Resetting the ‘bikini’ orientation in women’s health

Just in her mid-50s, another wife of a long-time patient of ours suffered a heart attack recently. She has been diligently attending to the health needs of her husband who is 12 years older than her. Never did she complain of chest pains or any symptom that would suggest a possible heart problem. Then, it happened suddenly one early morning just as she was about to prepare her husband’s breakfast. She felt a tight squeeze in her chest with shortness of breath. She was having cold sweats although it was relatively cool in their house just before sunrise.

When brought to the emergency room and told she was having a heart attack, she was incredulous. When we personally saw her later in the morning and confirmed that she really had one and needed to be confined in the hospital’s Coronary Care Unit, all she could mutter was “How come?”

Frequent experience

The case of our patient’s wife above is a frequent experience. Many times, a doctor would be closely monitoring and treating the husband for heart disease only to learn later that the wife has succumbed to a heart attack or stroke or even sudden death.
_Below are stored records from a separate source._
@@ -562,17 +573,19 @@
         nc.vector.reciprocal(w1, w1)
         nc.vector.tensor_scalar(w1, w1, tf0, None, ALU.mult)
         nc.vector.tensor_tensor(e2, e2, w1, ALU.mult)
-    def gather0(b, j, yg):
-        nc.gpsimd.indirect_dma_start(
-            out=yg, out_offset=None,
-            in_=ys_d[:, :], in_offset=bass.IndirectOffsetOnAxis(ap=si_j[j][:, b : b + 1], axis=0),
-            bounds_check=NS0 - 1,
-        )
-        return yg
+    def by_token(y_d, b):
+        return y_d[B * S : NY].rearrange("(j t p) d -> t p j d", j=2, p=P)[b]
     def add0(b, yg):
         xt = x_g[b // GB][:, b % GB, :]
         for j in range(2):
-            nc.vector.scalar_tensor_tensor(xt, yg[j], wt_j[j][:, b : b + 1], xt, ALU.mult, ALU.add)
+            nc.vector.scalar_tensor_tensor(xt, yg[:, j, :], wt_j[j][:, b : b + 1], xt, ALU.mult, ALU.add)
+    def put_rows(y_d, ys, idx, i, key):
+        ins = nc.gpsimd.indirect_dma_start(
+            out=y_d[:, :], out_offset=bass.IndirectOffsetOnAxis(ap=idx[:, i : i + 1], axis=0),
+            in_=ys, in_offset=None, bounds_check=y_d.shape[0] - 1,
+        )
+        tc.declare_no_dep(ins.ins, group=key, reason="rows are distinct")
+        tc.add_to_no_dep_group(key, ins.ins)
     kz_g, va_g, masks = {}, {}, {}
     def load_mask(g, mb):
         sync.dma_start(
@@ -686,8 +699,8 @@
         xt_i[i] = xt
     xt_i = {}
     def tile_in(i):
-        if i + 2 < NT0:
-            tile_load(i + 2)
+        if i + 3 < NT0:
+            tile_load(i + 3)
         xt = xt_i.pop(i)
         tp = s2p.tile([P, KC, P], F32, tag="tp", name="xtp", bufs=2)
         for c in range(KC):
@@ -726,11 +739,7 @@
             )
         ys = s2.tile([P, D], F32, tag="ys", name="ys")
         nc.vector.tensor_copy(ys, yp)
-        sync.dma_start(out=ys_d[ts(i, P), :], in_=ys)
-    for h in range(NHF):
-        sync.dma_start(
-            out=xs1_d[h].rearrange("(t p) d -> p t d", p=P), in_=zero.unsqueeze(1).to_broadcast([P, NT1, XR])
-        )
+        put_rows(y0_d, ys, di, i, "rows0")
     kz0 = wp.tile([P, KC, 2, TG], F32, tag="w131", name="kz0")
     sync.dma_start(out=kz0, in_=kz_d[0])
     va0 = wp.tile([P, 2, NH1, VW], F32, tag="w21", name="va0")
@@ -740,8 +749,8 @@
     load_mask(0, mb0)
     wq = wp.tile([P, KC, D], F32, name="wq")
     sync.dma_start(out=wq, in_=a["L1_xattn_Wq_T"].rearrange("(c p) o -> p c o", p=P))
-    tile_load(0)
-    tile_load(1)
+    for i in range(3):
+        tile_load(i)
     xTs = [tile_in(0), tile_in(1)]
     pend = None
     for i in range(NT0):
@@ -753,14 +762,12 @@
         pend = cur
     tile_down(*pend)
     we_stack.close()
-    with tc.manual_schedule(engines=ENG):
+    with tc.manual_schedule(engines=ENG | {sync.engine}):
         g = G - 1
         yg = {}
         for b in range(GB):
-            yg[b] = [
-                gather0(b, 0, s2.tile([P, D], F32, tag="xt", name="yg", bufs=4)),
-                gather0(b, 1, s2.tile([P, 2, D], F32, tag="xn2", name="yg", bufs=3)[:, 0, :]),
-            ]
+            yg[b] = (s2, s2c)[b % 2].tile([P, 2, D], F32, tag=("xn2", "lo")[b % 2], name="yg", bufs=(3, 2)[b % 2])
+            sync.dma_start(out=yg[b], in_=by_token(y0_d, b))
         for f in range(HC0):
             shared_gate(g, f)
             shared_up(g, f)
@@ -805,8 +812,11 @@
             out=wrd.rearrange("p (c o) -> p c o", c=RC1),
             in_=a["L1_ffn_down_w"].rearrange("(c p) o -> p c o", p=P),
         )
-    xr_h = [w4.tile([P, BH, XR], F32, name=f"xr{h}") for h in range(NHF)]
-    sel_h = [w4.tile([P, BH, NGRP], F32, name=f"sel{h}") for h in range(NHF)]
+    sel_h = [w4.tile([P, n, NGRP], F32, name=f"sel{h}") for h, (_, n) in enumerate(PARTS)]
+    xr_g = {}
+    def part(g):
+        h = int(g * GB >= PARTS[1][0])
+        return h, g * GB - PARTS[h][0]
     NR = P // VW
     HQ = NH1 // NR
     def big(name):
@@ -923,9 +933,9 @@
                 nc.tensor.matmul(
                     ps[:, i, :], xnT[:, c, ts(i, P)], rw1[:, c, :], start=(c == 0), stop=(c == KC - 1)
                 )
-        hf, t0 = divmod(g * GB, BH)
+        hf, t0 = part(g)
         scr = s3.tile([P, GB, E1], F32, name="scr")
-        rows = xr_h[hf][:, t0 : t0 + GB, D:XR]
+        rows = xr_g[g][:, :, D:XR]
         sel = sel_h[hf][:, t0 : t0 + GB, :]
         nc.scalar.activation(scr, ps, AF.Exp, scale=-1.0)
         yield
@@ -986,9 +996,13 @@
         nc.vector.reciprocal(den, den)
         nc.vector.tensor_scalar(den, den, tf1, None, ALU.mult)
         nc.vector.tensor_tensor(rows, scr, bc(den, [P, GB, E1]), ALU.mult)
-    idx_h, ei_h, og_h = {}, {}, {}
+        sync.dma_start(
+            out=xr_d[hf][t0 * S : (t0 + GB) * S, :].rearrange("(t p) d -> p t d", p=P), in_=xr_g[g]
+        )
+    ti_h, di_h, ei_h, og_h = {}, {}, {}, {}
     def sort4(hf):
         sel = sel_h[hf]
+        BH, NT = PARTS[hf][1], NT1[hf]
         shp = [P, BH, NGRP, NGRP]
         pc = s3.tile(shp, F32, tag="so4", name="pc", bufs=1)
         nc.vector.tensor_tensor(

All the time, the wife has been accompanying her husband to the doctor’s clinic and the doctor never bothered to remind the wife to have her cardiovascular status checked, too. And we plead guilty to this passive neglect frequently committed by physicians. It’s regrettable when we lose the golden opportunity to diagnose and treat unsuspecting wives before they develop a serious cardiovascular complication.

There is still a prevalent misconception, not only in our country but worldwide, that cardiovascular disease or CVD is a men’s disease and women are considerably spared from it. Research data would now show that this belief is diametrically opposed to the real fact. After the menopause, women in general tend to have a higher cardiovascular risk than men.

CVD is the leading cause of death in many developed and developing countries and was shown by research data to be responsible for twice as many deaths in females than all forms of cancer combined. And yet, we have what experts call as the “bikini” orientation when it comes to women’s health, wherein the focus of the average physician is on problems involving the breast and reproductive organs, somewhat neglecting the other parts of the body particularly the heart and the rest of the cardiovascular system.

Top killer in women

For quite a time now in our country, CVD is the top killer in women, as it is for men. Diabetic women particularly have a much higher risk than men their age to develop serious heart disease, have a second heart attack and die from it, or develop heart failure. The Philippine Heart Association has an active committee which tries to raise awareness on women’s—particularly postmenopausal women’s cardiovascular health and how serious complications could be prevented.

There are differences in the men’s and women’s bodily makeup. Before menopause, the women’s cardiovascular system is somehow protected by the female reproductive hormones particularly estrogen. But as the estrogen level progressively declines with age, this natural protection is lost and makes women even more vulnerable to hypertension, heart attacks and stroke after menopause.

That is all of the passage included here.